**What to produce**
Please repeat the data in full, character for character.

Dataset excerpts:
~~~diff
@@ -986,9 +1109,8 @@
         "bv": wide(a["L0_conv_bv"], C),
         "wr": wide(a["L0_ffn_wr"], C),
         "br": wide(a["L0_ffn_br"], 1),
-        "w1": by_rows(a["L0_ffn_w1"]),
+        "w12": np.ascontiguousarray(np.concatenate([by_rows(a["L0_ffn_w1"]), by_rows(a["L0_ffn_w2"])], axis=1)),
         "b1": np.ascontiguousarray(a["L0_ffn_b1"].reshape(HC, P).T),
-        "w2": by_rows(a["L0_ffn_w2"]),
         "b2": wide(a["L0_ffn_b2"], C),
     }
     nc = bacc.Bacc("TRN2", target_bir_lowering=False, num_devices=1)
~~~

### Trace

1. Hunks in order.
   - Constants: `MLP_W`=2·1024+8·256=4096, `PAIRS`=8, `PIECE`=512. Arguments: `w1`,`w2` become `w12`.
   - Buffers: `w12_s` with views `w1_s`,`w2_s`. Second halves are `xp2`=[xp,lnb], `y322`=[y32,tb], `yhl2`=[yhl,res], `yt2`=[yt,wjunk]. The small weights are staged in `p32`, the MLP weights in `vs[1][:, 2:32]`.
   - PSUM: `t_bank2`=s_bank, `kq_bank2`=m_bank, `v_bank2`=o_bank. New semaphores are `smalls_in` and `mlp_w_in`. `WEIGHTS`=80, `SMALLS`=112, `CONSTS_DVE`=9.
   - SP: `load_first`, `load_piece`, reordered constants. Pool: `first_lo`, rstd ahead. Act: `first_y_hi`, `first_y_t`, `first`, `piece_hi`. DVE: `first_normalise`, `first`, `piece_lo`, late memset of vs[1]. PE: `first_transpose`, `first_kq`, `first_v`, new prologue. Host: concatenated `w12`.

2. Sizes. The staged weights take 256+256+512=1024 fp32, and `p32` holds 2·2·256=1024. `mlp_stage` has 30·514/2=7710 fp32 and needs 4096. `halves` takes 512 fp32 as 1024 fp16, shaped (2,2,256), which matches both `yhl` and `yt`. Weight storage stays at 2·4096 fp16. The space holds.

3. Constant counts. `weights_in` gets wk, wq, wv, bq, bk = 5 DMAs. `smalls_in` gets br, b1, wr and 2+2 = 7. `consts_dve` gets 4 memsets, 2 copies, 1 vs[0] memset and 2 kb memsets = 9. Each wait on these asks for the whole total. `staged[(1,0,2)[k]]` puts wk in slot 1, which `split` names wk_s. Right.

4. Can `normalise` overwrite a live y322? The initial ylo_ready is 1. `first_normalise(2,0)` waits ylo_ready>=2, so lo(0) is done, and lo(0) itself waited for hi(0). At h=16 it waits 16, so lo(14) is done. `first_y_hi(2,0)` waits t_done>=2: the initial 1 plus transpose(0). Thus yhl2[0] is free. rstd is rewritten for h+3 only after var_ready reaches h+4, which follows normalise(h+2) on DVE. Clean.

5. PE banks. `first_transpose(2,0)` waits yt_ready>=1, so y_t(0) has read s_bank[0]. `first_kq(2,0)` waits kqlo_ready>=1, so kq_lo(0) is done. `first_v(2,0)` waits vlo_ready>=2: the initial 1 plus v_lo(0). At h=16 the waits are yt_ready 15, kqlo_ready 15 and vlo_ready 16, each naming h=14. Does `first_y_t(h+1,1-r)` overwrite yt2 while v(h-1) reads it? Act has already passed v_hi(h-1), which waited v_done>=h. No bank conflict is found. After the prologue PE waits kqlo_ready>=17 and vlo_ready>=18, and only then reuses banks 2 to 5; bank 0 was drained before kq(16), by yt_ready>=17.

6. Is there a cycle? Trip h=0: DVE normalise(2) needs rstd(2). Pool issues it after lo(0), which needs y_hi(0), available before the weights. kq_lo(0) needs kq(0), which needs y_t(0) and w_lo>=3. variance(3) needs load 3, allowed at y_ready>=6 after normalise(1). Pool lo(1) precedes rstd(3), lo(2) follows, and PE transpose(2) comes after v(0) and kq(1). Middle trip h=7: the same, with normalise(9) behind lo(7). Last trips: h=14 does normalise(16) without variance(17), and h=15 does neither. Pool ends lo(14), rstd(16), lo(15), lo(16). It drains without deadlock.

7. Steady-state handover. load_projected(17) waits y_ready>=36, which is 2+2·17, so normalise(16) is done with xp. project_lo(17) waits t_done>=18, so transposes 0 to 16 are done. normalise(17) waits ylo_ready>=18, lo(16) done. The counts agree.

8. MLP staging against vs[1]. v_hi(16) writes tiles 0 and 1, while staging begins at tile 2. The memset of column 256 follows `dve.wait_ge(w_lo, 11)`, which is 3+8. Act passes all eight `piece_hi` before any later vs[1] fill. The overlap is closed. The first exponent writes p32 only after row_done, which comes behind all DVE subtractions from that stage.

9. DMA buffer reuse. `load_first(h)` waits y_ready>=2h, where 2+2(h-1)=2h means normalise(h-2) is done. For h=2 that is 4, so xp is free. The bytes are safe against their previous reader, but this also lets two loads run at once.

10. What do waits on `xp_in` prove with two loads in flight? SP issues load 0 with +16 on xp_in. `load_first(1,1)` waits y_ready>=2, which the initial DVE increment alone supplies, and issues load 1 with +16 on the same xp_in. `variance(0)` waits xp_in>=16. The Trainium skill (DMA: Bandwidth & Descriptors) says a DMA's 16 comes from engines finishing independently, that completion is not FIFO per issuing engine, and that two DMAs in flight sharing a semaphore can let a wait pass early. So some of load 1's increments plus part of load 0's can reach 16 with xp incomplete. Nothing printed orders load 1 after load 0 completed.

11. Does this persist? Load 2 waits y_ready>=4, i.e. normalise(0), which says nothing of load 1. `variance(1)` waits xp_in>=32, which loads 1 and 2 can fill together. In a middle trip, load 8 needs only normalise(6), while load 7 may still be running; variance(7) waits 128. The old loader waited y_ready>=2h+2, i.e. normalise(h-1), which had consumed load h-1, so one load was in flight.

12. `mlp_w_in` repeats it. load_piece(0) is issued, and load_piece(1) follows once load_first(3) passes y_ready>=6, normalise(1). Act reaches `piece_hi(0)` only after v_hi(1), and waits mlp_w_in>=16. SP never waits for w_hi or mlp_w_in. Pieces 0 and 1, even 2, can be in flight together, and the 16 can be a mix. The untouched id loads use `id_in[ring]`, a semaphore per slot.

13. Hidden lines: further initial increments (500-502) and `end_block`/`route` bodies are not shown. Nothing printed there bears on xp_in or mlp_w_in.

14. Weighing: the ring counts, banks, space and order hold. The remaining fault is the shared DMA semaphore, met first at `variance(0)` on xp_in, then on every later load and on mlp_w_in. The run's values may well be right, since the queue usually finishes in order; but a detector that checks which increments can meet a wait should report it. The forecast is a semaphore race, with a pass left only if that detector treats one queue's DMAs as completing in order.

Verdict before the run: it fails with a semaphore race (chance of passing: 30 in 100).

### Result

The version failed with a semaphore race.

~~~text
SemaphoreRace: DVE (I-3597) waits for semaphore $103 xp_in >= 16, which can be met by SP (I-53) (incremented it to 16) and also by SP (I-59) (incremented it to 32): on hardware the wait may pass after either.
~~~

**Output below**
~~~diff
@@ -986,9 +1109,8 @@
         "bv": wide(a["L0_conv_bv"], C),
         "wr": wide(a["L0_ffn_wr"], C),
         "br": wide(a["L0_ffn_br"], 1),
-        "w1": by_rows(a["L0_ffn_w1"]),
+        "w12": np.ascontiguousarray(np.concatenate([by_rows(a["L0_ffn_w1"]), by_rows(a["L0_ffn_w2"])], axis=1)),
         "b1": np.ascontiguousarray(a["L0_ffn_b1"].reshape(HC, P).T),
-        "w2": by_rows(a["L0_ffn_w2"]),
         "b2": wide(a["L0_ffn_b2"], C),
     }
     nc = bacc.Bacc("TRN2", target_bir_lowering=False, num_devices=1)
~~~

### Trace

1. Hunks in order.
   - Constants: `MLP_W`=2·1024+8·256=4096, `PAIRS`=8, `PIECE`=512. Arguments: `w1`,`w2` become `w12`.
   - Buffers: `w12_s` with views `w1_s`,`w2_s`. Second halves are `xp2`=[xp,lnb], `y322`=[y32,tb], `yhl2`=[yhl,res], `yt2`=[yt,wjunk]. The small weights are staged in `p32`, the MLP weights in `vs[1][:, 2:32]`.
   - PSUM: `t_bank2`=s_bank, `kq_bank2`=m_bank, `v_bank2`=o_bank. New semaphores are `smalls_in` and `mlp_w_in`. `WEIGHTS`=80, `SMALLS`=112, `CONSTS_DVE`=9.
   - SP: `load_first`, `load_piece`, reordered constants. Pool: `first_lo`, rstd ahead. Act: `first_y_hi`, `first_y_t`, `first`, `piece_hi`. DVE: `first_normalise`, `first`, `piece_lo`, late memset of vs[1]. PE: `first_transpose`, `first_kq`, `first_v`, new prologue. Host: concatenated `w12`.

2. Sizes. The staged weights take 256+256+512=1024 fp32, and `p32` holds 2·2·256=1024. `mlp_stage` has 30·514/2=7710 fp32 and needs 4096. `halves` takes 512 fp32 as 1024 fp16, shaped (2,2,256), which matches both `yhl` and `yt`. Weight storage stays at 2·4096 fp16. The space holds.

3. Constant counts. `weights_in` gets wk, wq, wv, bq, bk = 5 DMAs. `smalls_in` gets br, b1, wr and 2+2 = 7. `consts_dve` gets 4 memsets, 2 copies, 1 vs[0] memset and 2 kb memsets = 9. Each wait on these asks for the whole total. `staged[(1,0,2)[k]]` puts wk in slot 1, which `split` names wk_s. Right.

4. Can `normalise` overwrite a live y322? The initial ylo_ready is 1. `first_normalise(2,0)` waits ylo_ready>=2, so lo(0) is done, and lo(0) itself waited for hi(0). At h=16 it waits 16, so lo(14) is done. `first_y_hi(2,0)` waits t_done>=2: the initial 1 plus transpose(0). Thus yhl2[0] is free. rstd is rewritten for h+3 only after var_ready reaches h+4, which follows normalise(h+2) on DVE. Clean.

5. PE banks. `first_transpose(2,0)` waits yt_ready>=1, so y_t(0) has read s_bank[0]. `first_kq(2,0)` waits kqlo_ready>=1, so kq_lo(0) is done. `first_v(2,0)` waits vlo_ready>=2: the initial 1 plus v_lo(0). At h=16 the waits are yt_ready 15, kqlo_ready 15 and vlo_ready 16, each naming h=14. Does `first_y_t(h+1,1-r)` overwrite yt2 while v(h-1) reads it? Act has already passed v_hi(h-1), which waited v_done>=h. No bank conflict is found. After the prologue PE waits kqlo_ready>=17 and vlo_ready>=18, and only then reuses banks 2 to 5; bank 0 was drained before kq(16), by yt_ready>=17.

6. Is there a cycle? Trip h=0: DVE normalise(2) needs rstd(2). Pool issues it after lo(0), which needs y_hi(0), available before the weights. kq_lo(0) needs kq(0), which needs y_t(0) and w_lo>=3. variance(3) needs load 3, allowed at y_ready>=6 after normalise(1). Pool lo(1) precedes rstd(3), lo(2) follows, and PE transpose(2) comes after v(0) and kq(1). Middle trip h=7: the same, with normalise(9) behind lo(7). Last trips: h=14 does normalise(16) without variance(17), and h=15 does neither. Pool ends lo(14), rstd(16), lo(15), lo(16). It drains without deadlock.

7. Steady-state handover. load_projected(17) waits y_ready>=36, which is 2+2·17, so normalise(16) is done with xp. project_lo(17) waits t_done>=18, so transposes 0 to 16 are done. normalise(17) waits ylo_ready>=18, lo(16) done. The counts agree.

8. MLP staging against vs[1]. v_hi(16) writes tiles 0 and 1, while staging begins at tile 2. The memset of column 256 follows `dve.wait_ge(w_lo, 11)`, which is 3+8. Act passes all eight `piece_hi` before any later vs[1] fill. The overlap is closed. The first exponent writes p32 only after row_done, which comes behind all DVE subtractions from that stage.

9. DMA buffer reuse. `load_first(h)` waits y_ready>=2h, where 2+2(h-1)=2h means normalise(h-2) is done. For h=2 that is 4, so xp is free. The bytes are safe against their previous reader, but this also lets two loads run at once.

10. What do waits on `xp_in` prove with two loads in flight? SP issues load 0 with +16 on xp_in. `load_first(1,1)` waits y_ready>=2, which the initial DVE increment alone supplies, and issues load 1 with +16 on the same xp_in. `variance(0)` waits xp_in>=16. The Trainium skill (DMA: Bandwidth & Descriptors) says a DMA's 16 comes from engines finishing independently, that completion is not FIFO per issuing engine, and that two DMAs in flight sharing a semaphore can let a wait pass early. So some of load 1's increments plus part of load 0's can reach 16 with xp incomplete. Nothing printed orders load 1 after load 0 completed.

11. Does this persist? Load 2 waits y_ready>=4, i.e. normalise(0), which says nothing of load 1. `variance(1)` waits xp_in>=32, which loads 1 and 2 can fill together. In a middle trip, load 8 needs only normalise(6), while load 7 may still be running; variance(7) waits 128. The old loader waited y_ready>=2h+2, i.e. normalise(h-1), which had consumed load h-1, so one load was in flight.

12. `mlp_w_in` repeats it. load_piece(0) is issued, and load_piece(1) follows once load_first(3) passes y_ready>=6, normalise(1). Act reaches `piece_hi(0)` only after v_hi(1), and waits mlp_w_in>=16. SP never waits for w_hi or mlp_w_in. Pieces 0 and 1, even 2, can be in flight together, and the 16 can be a mix. The untouched id loads use `id_in[ring]`, a semaphore per slot.

13. Hidden lines: further initial increments (500-502) and `end_block`/`route` bodies are not shown. Nothing printed there bears on xp_in or mlp_w_in.

14. Weighing: the ring counts, banks, space and order hold. The remaining fault is the shared DMA semaphore, met first at `variance(0)` on xp_in, then on every later load and on mlp_w_in. The run's values may well be right, since the queue usually finishes in order; but a detector that checks which increments can meet a wait should report it. The forecast is a semaphore race, with a pass left only if that detector treats one queue's DMAs as completing in order.

Verdict before the run: it fails with a semaphore race (chance of passing: 30 in 100).

### Result

The version failed with a semaphore race.

~~~text
SemaphoreRace: DVE (I-3597) waits for semaphore $103 xp_in >= 16, which can be met by SP (I-53) (incremented it to 16) and also by SP (I-59) (incremented it to 32): on hardware the wait may pass after either.
~~~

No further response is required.